Using Local Storage for Data Volumes
^^^^^^^^^^^^^^^^^^^^^^^^^^^^^^^^^^^^
You can create data volumes on local storage (supported with XenServer,
KVM, and VMware). The data volume is placed on the same host as the VM
instance that is attached to the data volume. These local data volumes
can be attached to virtual machines, detached, re-attached, and deleted
just as with the other types of data volume.
Local storage is ideal for scenarios where persistence of data volumes
and HA is not required. Some of the benefits include reduced disk I/O
latency and cost reduction from using inexpensive local disks.
In order for local volumes to be used, the feature must be enabled for
the zone.
You can create a data disk offering for local storage. When a user
creates a new VM, they can select this disk offering in order to cause
the data disk volume to be placed in local storage.
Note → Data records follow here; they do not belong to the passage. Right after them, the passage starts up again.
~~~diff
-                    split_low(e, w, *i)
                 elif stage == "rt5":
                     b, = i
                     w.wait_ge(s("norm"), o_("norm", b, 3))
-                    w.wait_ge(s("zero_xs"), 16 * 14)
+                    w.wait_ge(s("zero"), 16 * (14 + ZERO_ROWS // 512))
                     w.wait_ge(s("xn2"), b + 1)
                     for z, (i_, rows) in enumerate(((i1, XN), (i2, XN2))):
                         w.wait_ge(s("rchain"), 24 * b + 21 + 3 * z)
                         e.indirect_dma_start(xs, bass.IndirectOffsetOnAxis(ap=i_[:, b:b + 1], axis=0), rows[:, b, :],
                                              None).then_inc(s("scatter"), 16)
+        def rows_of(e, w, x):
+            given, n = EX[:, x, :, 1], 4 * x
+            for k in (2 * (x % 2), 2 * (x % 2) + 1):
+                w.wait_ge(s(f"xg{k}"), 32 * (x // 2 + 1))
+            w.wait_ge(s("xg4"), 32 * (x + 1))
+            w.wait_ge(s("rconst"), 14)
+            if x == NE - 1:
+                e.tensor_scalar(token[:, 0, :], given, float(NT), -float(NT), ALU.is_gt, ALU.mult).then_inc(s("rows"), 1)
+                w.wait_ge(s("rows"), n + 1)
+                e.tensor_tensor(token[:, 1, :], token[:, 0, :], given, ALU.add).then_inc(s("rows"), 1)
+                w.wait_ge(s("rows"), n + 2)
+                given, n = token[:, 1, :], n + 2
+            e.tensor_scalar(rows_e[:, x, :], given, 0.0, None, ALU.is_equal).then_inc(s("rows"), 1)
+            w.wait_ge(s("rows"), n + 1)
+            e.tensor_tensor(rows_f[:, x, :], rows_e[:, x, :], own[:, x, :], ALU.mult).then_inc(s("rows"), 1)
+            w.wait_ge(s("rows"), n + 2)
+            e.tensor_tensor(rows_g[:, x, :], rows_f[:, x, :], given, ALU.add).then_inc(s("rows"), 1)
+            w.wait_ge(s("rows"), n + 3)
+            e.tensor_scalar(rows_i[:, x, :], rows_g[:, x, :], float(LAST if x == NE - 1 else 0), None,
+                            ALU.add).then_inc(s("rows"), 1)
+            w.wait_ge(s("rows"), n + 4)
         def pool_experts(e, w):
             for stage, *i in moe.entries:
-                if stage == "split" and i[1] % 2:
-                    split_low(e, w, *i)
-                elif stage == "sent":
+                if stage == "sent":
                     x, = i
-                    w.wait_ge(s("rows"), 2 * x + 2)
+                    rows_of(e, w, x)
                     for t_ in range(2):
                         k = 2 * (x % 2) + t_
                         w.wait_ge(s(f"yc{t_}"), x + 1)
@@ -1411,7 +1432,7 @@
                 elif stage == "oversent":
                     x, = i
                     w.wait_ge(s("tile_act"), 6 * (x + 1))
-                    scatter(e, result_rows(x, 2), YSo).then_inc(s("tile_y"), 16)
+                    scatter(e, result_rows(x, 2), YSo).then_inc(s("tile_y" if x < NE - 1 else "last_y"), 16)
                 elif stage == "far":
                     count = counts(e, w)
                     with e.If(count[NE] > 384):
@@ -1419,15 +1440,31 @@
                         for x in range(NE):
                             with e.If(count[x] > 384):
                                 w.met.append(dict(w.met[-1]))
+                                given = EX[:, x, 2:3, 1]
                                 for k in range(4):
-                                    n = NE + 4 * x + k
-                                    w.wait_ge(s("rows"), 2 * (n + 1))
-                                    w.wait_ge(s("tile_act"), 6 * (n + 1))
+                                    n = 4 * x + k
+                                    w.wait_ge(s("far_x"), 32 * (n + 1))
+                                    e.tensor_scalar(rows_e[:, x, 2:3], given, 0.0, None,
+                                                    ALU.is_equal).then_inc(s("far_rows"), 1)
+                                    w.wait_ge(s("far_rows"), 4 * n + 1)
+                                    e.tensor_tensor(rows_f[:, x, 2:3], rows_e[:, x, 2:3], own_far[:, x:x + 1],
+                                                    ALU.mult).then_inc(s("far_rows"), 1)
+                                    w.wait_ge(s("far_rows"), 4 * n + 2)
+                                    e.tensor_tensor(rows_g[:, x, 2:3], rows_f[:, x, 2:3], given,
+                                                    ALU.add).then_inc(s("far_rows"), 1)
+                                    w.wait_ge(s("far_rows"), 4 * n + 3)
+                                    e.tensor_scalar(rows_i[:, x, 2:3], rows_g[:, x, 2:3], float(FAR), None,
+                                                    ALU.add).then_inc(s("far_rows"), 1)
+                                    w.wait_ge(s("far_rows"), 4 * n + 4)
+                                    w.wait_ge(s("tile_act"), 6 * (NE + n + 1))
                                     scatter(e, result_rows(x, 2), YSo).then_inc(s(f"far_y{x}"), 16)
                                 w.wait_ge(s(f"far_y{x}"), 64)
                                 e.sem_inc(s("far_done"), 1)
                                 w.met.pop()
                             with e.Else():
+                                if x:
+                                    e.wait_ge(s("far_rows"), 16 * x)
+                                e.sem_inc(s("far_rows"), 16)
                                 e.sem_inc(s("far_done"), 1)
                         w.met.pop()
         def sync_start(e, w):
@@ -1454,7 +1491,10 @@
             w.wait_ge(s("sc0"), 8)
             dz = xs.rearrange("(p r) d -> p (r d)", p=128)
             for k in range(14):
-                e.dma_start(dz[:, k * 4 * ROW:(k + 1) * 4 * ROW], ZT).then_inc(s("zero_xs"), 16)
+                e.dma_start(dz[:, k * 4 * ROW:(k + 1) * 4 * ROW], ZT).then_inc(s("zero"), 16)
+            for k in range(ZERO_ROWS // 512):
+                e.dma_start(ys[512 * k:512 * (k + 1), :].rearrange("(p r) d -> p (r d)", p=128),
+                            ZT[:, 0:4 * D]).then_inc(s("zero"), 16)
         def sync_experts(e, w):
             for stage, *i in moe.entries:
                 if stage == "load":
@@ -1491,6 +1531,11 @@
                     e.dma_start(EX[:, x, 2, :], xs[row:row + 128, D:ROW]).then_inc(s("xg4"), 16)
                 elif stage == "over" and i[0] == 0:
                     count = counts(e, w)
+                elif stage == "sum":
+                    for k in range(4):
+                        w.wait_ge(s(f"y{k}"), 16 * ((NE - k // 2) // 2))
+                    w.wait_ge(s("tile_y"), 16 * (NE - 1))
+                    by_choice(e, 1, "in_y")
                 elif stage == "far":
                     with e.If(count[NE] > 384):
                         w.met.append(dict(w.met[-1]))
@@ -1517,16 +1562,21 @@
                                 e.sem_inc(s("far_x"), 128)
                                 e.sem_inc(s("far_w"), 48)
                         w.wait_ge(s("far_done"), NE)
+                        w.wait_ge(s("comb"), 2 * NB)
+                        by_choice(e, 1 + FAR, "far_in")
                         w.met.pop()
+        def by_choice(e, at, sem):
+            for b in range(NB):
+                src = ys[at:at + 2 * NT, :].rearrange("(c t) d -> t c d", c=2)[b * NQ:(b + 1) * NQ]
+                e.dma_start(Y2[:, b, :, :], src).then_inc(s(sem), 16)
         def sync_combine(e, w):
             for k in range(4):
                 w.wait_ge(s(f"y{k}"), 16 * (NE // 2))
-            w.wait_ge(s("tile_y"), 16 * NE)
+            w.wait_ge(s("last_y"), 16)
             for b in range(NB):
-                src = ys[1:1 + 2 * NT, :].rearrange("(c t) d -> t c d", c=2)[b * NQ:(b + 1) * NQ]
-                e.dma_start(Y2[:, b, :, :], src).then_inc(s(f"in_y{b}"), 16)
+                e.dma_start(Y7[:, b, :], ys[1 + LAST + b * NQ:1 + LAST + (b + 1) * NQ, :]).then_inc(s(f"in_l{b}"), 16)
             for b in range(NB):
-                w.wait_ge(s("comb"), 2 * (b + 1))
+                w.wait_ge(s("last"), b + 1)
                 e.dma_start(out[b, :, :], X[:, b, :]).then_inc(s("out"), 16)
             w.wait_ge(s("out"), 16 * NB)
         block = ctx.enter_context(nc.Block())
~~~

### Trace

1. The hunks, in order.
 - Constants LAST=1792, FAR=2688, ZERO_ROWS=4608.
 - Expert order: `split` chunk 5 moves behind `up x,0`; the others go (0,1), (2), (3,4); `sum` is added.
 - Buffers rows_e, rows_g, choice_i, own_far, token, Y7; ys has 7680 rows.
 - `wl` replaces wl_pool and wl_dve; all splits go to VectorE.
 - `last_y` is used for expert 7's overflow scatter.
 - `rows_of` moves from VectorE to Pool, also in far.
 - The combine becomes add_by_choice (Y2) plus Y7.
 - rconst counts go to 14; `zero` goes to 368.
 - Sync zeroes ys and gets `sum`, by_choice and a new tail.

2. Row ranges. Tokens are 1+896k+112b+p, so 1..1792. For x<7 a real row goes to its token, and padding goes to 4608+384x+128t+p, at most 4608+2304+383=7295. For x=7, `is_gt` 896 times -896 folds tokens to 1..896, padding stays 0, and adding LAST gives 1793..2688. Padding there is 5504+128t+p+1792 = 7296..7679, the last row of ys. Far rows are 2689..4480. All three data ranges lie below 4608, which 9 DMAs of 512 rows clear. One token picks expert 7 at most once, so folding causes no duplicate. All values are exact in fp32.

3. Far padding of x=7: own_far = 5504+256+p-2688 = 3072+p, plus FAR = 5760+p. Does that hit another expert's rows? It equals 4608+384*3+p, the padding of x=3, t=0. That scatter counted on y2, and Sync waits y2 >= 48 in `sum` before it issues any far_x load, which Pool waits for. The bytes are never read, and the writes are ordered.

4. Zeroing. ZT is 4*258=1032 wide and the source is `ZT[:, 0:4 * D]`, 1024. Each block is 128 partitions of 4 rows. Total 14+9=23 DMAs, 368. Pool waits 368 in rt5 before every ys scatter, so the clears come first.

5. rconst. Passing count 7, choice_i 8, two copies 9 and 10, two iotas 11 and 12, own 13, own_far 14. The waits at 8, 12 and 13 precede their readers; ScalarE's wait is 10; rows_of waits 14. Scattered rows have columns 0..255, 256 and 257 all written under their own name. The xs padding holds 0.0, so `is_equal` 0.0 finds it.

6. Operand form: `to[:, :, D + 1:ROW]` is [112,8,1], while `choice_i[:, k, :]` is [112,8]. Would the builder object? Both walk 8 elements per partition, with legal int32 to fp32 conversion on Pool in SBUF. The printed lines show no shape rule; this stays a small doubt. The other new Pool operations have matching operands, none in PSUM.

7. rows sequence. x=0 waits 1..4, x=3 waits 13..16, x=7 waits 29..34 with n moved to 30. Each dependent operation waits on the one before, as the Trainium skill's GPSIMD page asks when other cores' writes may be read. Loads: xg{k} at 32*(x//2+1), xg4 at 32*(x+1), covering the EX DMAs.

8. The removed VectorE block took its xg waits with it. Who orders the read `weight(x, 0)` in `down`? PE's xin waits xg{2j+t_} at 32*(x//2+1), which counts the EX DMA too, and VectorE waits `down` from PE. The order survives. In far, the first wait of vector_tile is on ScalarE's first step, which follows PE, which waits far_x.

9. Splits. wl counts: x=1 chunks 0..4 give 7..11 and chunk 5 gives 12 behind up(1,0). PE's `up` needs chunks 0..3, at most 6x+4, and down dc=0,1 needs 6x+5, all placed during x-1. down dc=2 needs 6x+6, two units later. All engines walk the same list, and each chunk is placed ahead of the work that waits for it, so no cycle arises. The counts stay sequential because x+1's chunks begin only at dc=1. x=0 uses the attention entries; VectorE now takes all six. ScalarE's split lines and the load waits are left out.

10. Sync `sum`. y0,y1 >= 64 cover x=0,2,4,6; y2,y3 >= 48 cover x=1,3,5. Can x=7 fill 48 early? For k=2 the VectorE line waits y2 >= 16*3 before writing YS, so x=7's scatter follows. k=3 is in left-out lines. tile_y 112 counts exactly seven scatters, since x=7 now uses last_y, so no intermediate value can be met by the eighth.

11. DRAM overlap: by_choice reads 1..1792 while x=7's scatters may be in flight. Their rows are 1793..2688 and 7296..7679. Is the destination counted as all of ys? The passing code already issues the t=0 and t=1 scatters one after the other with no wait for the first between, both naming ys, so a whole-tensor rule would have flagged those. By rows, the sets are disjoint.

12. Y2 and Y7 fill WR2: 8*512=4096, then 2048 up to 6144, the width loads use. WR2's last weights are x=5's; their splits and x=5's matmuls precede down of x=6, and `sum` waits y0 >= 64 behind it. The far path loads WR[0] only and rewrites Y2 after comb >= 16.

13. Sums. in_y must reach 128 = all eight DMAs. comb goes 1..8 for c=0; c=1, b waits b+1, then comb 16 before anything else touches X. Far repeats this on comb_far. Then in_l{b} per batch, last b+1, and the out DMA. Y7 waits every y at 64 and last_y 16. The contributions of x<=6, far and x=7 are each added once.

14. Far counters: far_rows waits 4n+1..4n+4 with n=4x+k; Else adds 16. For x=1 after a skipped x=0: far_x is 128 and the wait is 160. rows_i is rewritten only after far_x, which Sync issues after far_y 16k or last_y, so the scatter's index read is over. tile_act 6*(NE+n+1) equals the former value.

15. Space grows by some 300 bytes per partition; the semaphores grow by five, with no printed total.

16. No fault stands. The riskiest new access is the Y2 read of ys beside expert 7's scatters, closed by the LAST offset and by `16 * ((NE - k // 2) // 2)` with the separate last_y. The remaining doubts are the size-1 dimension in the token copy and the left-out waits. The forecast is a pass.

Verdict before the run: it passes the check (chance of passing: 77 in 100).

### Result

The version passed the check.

You can not migrate a VM that has a volume in local storage to a
different host, nor migrate the volume itself away to a different host.
If you want to put a host into maintenance mode, you must first stop any
VMs with local data volumes on that host.
To Create a New Volume
^^^^^^^^^^^^^^^^^^^^^^
#. Log in to the CloudStack UI as a user or admin.
#. In the left navigation bar, click Storage.
#. In Select View, choose Volumes.
#. To create a new volume, click Add Volume, provide the following
details, and click OK.
- Name. Give the volume a unique name so you can find it later.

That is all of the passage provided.